I know the developers sometimes respond to genuine problems by just fixing the issue, and there's an early beta coming up very soon, so hopefully that's the only reason for their lack of response. Thanks, Jason!

 

Let's hope this is the case here.

 

Hi guys

I wanted to explain this situation from the perspective of Prevx Technical Support. It is not my intention to be confrontational as this kind of feedback you are giving is invaluable to us.

Jason sent in 3 one liner emails to us, the first one mentioning a 'problem'. One of my support engineers replied with a detailed standard email asking for more information. The reply from Jason came back saying he thought our driver was 'poorly coded'. At this point it was escalated to me and I replied asking why he thought it was poorly coded and what the issue was and to see if I could help. The reply came back that Jason had found 'vulnerabilities'.

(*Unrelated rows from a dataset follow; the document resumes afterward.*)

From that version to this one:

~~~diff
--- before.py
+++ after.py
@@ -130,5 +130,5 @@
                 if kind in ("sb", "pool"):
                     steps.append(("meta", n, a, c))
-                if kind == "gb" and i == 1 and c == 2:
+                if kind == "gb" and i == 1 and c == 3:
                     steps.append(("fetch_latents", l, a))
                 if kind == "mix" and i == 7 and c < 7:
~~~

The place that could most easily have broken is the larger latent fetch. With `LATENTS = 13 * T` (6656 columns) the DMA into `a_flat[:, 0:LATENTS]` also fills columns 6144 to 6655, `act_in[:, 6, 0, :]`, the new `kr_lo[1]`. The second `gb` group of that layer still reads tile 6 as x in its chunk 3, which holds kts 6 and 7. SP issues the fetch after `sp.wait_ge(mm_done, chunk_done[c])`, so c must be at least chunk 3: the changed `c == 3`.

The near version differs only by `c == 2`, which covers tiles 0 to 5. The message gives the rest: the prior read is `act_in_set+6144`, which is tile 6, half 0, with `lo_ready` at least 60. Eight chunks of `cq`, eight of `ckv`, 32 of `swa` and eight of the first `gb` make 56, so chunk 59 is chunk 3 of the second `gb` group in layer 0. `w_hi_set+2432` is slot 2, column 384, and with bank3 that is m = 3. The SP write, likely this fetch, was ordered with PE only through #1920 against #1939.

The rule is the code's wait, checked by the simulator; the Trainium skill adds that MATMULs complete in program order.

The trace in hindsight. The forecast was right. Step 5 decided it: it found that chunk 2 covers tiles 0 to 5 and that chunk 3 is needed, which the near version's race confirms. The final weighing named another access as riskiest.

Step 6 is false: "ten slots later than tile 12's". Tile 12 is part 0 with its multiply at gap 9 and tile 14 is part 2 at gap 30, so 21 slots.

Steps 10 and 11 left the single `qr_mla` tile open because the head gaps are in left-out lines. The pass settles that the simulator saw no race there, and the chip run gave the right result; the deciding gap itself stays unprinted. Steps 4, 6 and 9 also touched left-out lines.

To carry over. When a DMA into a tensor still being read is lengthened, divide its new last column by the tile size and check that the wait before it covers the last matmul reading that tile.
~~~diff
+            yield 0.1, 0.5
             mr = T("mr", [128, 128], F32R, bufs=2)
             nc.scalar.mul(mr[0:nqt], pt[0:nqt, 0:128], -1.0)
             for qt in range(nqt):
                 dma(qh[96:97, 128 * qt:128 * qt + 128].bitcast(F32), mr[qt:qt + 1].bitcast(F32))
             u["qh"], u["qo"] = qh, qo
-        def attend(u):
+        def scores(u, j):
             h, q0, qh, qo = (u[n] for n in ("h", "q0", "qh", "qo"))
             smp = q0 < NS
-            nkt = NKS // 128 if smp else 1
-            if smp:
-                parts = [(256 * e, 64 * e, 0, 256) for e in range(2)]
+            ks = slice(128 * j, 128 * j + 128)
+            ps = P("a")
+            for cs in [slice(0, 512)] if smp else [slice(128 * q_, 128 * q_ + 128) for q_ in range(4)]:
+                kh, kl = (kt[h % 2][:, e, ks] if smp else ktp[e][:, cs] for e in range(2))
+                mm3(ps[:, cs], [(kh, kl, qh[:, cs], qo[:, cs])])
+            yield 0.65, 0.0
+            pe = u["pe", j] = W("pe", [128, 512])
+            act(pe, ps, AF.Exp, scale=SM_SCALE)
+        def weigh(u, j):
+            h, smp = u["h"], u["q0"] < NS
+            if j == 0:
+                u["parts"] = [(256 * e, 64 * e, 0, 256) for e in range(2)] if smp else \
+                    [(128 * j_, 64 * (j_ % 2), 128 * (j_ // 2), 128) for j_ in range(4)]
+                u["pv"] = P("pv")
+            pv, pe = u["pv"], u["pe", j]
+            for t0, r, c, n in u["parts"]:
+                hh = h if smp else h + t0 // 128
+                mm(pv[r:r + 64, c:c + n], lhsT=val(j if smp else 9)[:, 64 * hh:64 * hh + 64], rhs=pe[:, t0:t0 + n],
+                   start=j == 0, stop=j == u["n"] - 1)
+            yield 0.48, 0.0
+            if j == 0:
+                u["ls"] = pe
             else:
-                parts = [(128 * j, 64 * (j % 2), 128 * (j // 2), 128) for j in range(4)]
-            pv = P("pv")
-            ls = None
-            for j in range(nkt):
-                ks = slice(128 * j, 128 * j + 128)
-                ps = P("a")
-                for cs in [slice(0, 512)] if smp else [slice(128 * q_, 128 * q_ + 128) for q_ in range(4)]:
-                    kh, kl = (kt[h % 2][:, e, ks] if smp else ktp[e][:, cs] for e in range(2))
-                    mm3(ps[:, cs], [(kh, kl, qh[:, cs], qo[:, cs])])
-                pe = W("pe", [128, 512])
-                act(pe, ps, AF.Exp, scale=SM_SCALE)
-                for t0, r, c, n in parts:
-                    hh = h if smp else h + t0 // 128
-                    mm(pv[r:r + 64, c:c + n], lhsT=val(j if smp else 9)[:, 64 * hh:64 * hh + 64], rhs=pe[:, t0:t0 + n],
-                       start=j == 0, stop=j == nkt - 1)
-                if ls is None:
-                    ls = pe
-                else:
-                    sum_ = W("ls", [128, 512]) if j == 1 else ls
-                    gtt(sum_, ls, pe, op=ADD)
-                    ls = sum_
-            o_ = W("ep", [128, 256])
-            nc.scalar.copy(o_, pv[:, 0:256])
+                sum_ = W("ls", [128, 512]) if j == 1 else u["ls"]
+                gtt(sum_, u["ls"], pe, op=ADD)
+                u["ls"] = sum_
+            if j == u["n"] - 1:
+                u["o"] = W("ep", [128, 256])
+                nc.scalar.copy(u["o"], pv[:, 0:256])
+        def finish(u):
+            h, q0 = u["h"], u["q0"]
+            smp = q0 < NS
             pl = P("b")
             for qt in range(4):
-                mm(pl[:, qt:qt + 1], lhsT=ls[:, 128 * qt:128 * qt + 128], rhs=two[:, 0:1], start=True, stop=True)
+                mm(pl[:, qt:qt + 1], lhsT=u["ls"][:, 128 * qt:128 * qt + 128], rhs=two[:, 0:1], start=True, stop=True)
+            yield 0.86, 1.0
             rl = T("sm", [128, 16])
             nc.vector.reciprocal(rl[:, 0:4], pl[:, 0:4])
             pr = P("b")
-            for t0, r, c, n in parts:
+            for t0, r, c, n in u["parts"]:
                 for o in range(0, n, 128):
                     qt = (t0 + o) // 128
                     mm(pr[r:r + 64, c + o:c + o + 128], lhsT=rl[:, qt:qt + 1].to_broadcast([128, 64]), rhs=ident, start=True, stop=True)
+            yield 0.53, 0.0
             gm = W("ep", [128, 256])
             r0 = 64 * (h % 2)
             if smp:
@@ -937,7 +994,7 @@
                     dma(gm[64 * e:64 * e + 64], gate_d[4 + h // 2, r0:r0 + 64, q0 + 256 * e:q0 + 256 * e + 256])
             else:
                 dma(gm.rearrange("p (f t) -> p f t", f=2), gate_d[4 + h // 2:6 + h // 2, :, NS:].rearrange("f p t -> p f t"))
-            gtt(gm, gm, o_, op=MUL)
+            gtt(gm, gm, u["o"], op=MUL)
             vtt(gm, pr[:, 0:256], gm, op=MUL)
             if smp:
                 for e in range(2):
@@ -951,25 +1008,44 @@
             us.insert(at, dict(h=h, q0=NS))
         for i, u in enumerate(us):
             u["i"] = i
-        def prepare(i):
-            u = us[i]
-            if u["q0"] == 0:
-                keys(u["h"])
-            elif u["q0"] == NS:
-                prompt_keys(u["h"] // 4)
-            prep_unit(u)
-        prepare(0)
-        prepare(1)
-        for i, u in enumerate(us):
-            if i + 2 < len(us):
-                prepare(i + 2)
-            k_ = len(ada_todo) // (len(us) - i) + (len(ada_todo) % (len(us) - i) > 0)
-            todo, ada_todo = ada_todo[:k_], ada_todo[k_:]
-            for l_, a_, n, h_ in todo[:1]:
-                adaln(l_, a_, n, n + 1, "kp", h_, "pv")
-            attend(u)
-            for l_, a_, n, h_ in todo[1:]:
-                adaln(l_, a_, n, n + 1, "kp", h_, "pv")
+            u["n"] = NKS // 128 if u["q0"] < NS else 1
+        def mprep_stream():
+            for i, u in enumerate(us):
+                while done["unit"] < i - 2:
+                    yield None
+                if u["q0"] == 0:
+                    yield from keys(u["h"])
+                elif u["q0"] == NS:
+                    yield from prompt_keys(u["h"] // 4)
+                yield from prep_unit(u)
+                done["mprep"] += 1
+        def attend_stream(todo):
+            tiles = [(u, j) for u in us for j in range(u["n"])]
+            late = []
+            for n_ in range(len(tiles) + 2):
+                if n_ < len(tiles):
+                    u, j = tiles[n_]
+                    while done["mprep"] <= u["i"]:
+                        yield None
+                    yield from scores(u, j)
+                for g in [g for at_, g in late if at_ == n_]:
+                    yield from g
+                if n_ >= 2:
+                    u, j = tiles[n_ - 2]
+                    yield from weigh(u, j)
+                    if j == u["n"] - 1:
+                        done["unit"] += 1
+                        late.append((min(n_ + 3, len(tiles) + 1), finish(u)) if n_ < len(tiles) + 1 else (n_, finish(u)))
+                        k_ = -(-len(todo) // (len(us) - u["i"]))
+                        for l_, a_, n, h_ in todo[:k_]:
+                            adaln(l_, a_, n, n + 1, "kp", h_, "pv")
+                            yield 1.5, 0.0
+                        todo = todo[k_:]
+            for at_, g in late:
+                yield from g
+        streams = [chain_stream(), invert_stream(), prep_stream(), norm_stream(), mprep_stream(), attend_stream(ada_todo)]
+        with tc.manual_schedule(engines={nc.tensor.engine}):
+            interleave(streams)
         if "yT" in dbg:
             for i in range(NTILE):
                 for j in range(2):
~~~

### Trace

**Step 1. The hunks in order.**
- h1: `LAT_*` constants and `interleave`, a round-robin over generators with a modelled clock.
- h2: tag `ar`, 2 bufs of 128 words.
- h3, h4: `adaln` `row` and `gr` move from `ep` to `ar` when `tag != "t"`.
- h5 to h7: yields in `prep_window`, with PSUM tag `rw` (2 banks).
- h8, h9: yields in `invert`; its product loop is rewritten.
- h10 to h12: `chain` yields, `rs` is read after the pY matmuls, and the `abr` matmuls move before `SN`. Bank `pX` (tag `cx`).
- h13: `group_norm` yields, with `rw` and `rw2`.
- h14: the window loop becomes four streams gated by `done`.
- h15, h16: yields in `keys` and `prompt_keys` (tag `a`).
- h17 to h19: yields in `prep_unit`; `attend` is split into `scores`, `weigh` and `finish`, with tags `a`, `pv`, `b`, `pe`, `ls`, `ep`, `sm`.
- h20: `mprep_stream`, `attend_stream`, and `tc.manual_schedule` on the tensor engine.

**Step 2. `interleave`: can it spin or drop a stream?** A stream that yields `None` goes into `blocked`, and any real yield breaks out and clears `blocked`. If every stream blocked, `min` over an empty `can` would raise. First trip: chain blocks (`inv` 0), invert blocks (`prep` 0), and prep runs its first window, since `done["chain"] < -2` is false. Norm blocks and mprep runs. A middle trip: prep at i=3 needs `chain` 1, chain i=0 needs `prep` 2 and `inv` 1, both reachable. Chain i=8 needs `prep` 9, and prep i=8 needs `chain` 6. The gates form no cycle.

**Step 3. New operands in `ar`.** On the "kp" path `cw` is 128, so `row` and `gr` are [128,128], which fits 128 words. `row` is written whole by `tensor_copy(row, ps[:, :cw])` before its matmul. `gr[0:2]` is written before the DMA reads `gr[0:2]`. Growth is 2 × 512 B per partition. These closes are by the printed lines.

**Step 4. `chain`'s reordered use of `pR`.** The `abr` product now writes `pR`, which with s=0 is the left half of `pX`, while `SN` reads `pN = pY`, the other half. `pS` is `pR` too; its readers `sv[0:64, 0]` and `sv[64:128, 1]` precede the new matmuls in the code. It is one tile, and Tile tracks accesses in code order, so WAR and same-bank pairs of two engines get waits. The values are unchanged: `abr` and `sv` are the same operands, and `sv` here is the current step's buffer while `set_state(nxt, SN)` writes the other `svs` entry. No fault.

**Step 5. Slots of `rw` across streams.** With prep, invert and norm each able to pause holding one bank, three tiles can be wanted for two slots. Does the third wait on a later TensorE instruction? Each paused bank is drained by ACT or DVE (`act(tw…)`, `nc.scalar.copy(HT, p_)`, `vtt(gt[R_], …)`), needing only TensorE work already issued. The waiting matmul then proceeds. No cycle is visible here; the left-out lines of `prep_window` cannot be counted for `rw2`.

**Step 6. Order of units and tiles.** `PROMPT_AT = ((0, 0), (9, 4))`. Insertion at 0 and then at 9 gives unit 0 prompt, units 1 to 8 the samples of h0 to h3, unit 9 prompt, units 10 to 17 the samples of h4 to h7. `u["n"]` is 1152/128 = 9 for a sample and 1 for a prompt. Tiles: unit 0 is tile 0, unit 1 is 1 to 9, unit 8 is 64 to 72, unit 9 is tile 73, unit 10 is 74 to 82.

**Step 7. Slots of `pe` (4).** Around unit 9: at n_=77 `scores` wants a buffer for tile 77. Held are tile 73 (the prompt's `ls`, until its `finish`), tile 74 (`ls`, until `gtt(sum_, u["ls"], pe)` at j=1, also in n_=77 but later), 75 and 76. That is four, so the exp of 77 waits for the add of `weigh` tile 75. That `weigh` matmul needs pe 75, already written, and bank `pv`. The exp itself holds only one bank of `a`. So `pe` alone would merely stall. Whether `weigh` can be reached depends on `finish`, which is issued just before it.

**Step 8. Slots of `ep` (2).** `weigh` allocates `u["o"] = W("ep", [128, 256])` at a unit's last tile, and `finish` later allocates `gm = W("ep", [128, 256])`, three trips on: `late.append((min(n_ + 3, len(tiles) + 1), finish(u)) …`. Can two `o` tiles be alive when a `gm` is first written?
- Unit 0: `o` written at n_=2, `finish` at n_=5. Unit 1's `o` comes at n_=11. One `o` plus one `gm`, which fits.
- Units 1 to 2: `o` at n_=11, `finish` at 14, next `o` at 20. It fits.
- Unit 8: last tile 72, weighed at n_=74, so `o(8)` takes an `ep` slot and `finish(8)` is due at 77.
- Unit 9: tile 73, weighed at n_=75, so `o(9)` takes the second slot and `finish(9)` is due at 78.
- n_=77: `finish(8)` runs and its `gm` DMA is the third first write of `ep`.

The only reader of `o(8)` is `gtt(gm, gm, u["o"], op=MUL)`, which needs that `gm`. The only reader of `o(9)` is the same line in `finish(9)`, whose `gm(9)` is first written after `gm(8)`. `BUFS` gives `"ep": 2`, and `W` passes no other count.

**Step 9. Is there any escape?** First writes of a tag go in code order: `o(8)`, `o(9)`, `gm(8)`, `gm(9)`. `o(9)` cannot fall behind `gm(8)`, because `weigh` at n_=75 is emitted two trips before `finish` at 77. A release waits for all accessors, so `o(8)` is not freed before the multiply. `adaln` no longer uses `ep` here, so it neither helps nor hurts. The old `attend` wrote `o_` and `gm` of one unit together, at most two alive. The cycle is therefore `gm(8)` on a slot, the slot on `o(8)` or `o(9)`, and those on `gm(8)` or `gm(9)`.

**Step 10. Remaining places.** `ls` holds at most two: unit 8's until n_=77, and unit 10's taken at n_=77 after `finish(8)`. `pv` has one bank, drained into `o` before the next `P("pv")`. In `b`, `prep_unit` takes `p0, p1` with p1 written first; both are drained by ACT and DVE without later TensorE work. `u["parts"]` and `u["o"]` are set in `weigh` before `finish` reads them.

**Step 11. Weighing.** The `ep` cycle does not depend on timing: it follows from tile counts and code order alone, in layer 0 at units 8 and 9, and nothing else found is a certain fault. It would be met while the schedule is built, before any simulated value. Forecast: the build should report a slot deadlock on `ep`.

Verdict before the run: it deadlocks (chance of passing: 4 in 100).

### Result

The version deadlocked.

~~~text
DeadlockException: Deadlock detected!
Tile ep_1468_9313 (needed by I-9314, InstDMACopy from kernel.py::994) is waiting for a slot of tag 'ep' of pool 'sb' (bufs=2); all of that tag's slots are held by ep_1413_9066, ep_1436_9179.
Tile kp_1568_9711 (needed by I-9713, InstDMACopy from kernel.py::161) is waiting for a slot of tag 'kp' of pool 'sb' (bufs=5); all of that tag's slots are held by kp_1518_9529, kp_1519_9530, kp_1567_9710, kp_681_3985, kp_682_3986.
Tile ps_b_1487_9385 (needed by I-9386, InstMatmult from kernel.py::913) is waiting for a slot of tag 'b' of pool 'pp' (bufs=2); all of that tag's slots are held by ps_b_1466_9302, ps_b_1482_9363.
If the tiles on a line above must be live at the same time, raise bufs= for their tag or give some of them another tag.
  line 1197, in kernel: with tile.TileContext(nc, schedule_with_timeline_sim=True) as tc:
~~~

It seemed to me at that point that the information wasn't going to be provided to me in a straightforward manner, so I replied simply and politely thanking Jason for his feedback, hoping he would either reply to me directly with his findings or post a thread here or on his own site. I was aware all the time of Jason's involvement with Diamond CS and Ghost Security, and of his high standing in this community. So here we are.

We at Prevx care a great deal about our users and our user feedback, as can be witnessed by multiple threads in forums throughout the security community (and my verbose reply here!) , and some of you in this thread will bear witness to that fact. As a sign of our commitment, we provide and always have provided live support for our freeware product, unlike most freeware providers. We encourage users to help us with beta programs and always take note of and input user feedback into our development efforts. I think we're all on the same side here.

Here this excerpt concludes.